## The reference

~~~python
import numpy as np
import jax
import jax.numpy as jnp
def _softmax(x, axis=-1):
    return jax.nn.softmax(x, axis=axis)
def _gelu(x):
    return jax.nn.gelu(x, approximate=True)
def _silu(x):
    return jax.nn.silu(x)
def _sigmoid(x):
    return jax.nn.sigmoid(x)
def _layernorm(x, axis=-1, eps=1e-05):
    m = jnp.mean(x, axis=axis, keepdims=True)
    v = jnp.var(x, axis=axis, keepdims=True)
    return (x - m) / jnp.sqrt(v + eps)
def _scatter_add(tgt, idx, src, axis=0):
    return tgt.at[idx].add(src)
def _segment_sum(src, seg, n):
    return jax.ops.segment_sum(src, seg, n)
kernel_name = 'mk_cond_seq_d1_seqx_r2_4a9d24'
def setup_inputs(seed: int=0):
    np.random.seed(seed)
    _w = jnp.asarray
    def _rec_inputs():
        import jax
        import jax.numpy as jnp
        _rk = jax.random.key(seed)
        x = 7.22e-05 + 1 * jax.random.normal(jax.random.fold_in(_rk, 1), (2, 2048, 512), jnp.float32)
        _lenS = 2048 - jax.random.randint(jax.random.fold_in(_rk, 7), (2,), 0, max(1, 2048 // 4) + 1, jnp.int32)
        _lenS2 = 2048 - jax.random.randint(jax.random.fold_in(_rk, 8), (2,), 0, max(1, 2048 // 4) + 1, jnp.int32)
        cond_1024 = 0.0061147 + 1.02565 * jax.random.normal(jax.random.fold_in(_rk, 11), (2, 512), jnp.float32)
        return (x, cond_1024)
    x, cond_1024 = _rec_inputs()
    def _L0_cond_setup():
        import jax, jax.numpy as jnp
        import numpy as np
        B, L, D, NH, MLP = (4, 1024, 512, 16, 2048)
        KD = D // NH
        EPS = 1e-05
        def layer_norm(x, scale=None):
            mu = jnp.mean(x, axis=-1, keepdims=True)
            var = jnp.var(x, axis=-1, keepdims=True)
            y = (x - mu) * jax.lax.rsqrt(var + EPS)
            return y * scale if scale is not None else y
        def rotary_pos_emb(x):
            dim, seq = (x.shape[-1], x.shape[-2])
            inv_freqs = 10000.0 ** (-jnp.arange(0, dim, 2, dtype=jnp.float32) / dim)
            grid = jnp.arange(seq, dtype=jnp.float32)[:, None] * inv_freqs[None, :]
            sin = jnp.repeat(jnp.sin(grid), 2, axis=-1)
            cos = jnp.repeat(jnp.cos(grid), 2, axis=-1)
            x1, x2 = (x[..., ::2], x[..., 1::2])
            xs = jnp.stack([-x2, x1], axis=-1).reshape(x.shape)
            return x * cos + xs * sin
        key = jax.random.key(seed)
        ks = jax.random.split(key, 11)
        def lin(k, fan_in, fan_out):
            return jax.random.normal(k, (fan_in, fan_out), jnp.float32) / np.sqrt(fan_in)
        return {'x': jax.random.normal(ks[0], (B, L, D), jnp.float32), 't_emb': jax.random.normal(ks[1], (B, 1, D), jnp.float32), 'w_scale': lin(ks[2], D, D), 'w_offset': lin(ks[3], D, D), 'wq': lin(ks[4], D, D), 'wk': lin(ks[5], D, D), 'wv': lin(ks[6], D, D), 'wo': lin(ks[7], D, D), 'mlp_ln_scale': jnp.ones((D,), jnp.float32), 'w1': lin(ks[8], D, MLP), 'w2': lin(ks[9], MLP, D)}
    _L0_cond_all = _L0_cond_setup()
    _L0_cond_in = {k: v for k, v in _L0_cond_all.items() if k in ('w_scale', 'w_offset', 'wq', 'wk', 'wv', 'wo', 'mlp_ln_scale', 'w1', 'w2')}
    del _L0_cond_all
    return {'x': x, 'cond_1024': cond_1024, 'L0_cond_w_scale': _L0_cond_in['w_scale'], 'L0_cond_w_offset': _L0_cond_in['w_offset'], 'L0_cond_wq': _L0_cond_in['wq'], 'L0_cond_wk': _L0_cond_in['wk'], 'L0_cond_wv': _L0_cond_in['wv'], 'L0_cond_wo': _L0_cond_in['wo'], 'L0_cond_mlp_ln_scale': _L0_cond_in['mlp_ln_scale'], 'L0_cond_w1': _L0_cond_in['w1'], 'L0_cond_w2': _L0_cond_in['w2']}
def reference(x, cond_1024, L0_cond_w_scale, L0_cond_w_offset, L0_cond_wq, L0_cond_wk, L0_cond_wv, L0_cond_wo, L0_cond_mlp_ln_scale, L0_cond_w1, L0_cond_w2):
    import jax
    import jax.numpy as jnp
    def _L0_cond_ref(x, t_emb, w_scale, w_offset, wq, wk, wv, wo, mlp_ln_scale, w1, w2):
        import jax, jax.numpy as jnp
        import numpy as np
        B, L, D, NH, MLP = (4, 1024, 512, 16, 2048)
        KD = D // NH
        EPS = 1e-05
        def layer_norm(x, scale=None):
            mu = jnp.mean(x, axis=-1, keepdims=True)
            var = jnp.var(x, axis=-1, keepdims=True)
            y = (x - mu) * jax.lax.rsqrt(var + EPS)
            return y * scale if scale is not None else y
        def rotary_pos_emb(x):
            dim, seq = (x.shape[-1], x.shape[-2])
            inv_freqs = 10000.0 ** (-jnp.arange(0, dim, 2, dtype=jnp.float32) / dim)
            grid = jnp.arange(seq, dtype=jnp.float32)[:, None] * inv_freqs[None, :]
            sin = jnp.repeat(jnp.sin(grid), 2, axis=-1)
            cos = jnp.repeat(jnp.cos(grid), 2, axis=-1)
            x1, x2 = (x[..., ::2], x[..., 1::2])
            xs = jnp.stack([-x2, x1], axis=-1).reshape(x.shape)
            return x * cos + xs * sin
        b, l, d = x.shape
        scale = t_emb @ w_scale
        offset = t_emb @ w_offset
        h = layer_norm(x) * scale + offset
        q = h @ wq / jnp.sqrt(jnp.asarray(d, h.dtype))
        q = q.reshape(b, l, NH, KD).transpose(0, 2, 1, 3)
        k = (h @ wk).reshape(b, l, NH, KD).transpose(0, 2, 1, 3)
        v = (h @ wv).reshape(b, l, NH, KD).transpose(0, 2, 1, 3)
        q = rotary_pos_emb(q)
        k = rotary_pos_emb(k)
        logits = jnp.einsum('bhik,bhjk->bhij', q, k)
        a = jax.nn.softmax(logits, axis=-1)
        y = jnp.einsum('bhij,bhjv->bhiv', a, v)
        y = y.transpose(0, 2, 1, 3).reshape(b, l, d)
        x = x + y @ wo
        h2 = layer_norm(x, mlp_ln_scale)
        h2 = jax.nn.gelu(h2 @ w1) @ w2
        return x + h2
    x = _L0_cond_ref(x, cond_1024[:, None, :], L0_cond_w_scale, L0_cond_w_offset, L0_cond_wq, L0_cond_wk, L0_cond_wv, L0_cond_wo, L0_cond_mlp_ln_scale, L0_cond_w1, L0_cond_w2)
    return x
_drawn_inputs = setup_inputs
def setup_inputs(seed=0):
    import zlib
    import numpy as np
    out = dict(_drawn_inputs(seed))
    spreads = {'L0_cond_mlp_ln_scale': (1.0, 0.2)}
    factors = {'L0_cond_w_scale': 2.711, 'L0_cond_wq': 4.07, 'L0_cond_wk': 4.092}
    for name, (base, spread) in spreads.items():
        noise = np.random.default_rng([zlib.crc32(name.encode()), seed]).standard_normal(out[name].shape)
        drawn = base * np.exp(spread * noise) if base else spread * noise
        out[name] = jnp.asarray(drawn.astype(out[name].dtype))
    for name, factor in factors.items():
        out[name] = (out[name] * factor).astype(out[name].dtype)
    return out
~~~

◆ ◆ ◆ ◆ ◆

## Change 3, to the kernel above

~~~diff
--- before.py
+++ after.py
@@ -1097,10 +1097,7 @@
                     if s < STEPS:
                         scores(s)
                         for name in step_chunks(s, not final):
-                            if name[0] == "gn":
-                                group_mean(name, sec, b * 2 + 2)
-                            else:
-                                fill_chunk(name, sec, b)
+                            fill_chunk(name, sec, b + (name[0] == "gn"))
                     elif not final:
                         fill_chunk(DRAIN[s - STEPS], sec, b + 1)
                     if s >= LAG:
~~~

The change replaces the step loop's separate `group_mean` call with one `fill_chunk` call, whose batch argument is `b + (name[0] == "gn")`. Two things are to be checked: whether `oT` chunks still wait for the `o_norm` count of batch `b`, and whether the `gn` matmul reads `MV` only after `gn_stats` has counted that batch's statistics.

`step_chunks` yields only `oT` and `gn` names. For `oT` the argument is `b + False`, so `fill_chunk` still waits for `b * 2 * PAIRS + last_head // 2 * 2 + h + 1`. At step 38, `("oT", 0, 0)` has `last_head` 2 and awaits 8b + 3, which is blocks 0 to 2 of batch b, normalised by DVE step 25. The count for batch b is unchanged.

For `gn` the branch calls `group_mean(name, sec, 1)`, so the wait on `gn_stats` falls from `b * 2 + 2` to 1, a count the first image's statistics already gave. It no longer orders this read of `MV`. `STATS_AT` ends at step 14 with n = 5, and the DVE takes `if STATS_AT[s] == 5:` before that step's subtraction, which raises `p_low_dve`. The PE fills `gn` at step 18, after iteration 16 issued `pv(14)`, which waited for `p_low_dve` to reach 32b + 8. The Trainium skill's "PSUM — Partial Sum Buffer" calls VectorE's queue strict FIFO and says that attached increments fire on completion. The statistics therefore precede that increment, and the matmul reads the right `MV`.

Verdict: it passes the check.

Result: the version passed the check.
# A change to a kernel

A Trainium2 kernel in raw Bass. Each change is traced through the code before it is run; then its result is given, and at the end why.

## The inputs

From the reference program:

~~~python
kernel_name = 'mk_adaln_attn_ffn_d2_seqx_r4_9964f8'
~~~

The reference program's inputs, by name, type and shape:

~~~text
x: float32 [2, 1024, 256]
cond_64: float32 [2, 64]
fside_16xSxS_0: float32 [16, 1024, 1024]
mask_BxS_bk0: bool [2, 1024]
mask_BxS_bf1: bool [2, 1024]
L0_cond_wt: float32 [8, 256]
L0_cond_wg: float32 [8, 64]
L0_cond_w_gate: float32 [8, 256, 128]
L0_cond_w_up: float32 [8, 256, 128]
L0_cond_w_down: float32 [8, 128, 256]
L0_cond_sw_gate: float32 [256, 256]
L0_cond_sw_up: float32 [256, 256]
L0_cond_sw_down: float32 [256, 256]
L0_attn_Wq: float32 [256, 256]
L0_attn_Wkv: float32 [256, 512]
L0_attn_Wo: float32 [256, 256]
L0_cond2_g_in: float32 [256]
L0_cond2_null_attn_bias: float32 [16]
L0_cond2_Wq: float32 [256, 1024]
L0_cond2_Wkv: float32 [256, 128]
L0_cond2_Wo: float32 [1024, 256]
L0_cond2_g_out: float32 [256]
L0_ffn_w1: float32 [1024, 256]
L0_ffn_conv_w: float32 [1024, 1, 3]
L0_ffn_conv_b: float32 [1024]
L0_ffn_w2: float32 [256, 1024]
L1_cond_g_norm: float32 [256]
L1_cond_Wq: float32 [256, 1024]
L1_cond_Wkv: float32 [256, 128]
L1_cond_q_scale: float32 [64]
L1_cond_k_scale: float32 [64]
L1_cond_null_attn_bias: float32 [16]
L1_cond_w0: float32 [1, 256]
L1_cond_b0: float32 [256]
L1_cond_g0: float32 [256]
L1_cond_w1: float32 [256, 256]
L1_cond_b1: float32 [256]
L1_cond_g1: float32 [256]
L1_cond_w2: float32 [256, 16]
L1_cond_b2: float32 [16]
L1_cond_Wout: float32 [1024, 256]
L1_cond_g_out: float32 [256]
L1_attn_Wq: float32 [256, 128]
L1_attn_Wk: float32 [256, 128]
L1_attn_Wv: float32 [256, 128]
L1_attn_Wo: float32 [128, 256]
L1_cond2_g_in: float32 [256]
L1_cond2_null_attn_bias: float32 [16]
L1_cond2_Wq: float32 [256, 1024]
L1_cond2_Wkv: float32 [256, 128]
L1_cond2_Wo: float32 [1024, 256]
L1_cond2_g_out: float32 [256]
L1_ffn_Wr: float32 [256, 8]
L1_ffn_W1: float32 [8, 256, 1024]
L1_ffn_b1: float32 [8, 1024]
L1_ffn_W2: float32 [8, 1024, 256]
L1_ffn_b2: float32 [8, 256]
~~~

◆ ◆ ◆ ◆ ◆

[REQUIRED WORK]
Only a number should come back: the count of lines above that include "final".

[RESPONSE TO THE TASK]
2